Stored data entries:
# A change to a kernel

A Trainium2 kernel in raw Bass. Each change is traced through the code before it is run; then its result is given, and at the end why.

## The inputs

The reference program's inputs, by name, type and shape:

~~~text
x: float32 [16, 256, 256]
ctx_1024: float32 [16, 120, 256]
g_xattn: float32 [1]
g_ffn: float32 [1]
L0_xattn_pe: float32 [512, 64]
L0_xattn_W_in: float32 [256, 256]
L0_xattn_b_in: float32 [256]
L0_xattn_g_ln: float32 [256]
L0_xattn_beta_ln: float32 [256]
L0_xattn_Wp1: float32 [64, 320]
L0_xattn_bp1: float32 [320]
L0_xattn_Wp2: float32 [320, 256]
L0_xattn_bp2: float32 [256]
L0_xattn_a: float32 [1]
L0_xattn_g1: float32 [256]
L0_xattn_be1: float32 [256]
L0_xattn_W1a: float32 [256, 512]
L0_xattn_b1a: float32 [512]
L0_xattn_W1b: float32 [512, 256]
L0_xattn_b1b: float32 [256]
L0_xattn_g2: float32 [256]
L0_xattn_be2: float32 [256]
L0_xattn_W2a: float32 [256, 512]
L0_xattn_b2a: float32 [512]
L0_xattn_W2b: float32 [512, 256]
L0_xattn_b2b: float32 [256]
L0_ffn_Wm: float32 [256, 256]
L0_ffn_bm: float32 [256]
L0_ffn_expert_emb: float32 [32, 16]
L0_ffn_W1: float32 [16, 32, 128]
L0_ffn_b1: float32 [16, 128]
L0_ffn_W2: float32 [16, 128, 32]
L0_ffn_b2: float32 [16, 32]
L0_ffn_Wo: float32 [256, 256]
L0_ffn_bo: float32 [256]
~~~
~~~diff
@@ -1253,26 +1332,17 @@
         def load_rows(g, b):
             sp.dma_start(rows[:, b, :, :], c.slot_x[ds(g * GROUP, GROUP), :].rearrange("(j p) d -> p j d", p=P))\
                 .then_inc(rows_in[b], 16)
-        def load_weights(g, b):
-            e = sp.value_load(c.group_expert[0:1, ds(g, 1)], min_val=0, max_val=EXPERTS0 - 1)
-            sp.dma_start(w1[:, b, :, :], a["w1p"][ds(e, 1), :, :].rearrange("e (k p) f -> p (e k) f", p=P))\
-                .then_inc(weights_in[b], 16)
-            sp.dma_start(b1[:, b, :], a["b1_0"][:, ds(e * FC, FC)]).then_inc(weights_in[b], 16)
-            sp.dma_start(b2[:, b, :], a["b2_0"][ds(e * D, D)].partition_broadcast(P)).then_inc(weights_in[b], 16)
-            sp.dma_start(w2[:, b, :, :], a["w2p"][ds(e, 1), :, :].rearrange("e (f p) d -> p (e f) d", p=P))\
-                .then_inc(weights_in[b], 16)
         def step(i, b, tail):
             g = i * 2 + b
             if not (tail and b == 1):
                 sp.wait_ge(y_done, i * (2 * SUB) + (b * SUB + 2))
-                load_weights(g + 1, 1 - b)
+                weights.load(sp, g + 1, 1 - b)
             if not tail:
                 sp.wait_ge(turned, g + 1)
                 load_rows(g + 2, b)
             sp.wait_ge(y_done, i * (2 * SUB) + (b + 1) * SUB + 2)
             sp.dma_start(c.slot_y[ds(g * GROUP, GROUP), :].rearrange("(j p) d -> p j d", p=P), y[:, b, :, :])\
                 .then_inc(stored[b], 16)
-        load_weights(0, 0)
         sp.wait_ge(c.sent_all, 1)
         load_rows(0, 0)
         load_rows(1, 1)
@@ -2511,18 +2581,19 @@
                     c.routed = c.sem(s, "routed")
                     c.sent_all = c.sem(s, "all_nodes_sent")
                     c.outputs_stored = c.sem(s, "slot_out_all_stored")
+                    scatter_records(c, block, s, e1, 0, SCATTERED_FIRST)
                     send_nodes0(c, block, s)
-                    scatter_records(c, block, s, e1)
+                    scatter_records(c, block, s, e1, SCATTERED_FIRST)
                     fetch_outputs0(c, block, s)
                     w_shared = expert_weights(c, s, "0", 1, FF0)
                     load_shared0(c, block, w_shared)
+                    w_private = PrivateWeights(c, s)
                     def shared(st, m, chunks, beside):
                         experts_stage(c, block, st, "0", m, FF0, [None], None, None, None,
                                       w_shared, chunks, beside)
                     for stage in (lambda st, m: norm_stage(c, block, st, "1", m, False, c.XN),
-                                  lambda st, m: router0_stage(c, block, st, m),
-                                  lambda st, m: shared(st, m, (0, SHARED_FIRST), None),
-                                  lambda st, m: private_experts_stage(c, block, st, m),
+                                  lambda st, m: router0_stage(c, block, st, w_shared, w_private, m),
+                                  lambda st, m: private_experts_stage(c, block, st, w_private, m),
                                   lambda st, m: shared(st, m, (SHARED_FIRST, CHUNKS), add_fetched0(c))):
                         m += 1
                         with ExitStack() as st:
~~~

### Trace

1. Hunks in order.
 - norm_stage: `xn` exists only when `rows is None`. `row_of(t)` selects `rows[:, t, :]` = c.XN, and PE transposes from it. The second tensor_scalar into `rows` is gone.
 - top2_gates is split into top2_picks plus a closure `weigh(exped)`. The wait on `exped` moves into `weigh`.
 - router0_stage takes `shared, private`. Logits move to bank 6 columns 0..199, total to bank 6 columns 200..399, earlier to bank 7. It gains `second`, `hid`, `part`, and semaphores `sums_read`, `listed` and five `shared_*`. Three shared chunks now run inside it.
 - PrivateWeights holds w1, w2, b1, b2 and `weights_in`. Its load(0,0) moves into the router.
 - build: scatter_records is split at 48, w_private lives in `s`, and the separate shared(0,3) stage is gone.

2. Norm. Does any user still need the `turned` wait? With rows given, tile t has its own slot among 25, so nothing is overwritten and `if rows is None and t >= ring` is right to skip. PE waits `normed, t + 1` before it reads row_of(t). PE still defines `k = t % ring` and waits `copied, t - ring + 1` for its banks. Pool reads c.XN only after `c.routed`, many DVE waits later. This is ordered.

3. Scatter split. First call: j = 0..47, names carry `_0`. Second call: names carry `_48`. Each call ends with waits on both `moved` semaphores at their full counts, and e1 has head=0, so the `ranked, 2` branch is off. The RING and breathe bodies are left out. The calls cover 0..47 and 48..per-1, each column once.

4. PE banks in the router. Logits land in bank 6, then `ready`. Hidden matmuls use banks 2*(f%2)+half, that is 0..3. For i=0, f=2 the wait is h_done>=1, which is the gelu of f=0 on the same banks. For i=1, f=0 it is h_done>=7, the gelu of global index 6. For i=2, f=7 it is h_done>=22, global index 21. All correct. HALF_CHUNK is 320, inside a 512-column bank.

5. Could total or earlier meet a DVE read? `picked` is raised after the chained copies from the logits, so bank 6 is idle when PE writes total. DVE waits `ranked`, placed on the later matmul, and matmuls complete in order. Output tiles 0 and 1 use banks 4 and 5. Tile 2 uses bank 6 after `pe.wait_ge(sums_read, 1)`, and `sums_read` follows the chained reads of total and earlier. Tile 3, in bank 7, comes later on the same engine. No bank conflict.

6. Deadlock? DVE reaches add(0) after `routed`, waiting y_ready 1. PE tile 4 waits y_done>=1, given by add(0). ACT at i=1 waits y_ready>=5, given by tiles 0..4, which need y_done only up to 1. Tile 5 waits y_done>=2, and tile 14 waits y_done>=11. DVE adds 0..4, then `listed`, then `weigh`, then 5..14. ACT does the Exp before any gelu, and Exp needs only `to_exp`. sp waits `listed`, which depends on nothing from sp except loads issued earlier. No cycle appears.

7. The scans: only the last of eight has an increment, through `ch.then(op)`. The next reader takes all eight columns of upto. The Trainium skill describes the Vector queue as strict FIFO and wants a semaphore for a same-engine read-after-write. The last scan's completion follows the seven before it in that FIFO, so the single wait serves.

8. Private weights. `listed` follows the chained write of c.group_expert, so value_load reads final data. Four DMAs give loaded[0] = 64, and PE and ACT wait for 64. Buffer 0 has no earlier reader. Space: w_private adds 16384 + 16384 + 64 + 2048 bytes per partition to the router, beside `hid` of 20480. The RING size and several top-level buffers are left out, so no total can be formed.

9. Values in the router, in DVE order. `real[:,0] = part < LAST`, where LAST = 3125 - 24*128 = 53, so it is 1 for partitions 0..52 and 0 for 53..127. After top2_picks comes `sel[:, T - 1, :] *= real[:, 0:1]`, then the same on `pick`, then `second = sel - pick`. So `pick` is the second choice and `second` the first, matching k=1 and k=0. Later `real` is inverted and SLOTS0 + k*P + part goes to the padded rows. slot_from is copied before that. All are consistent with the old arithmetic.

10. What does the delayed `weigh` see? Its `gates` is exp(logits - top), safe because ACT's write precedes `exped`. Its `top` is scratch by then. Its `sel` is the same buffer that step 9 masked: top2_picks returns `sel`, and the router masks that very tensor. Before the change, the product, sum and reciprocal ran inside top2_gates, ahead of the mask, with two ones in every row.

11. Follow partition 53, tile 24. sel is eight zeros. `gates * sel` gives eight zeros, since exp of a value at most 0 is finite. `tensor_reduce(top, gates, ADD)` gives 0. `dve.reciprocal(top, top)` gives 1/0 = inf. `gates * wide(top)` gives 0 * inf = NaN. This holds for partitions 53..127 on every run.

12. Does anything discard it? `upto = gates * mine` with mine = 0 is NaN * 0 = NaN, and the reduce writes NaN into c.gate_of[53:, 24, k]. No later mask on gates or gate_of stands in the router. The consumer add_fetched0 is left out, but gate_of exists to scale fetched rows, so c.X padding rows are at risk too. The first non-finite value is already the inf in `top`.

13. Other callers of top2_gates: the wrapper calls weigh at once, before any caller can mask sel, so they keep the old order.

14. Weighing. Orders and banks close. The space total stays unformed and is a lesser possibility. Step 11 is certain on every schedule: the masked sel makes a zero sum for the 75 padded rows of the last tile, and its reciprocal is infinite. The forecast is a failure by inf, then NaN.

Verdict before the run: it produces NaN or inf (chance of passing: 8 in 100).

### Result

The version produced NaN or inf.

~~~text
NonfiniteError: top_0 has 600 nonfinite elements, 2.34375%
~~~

| What you are asked to do |
From the records above, print exactly the lines that run from the line with "- PrivateWeights holds" to the line with "2. Norm. Does", inclusive.

| Response box |
 - PrivateWeights holds w1, w2, b1, b2 and `weights_in`. Its load(0,0) moves into the router.
 - build: scatter_records is split at 48, w_private lives in `s`, and the separate shared(0,3) stage is gone.

2. Norm. Does any user still need the `turned` wait? With rows given, tile t has its own slot among 25, so nothing is overwritten and `if rows is None and t >= ring` is right to skip. PE waits `normed, t + 1` before it reads row_of(t). PE still defines `k = t % ring` and waits `copied, t - ring + 1` for its banks. Pool reads c.XN only after `c.routed`, many DVE waits later. This is ordered.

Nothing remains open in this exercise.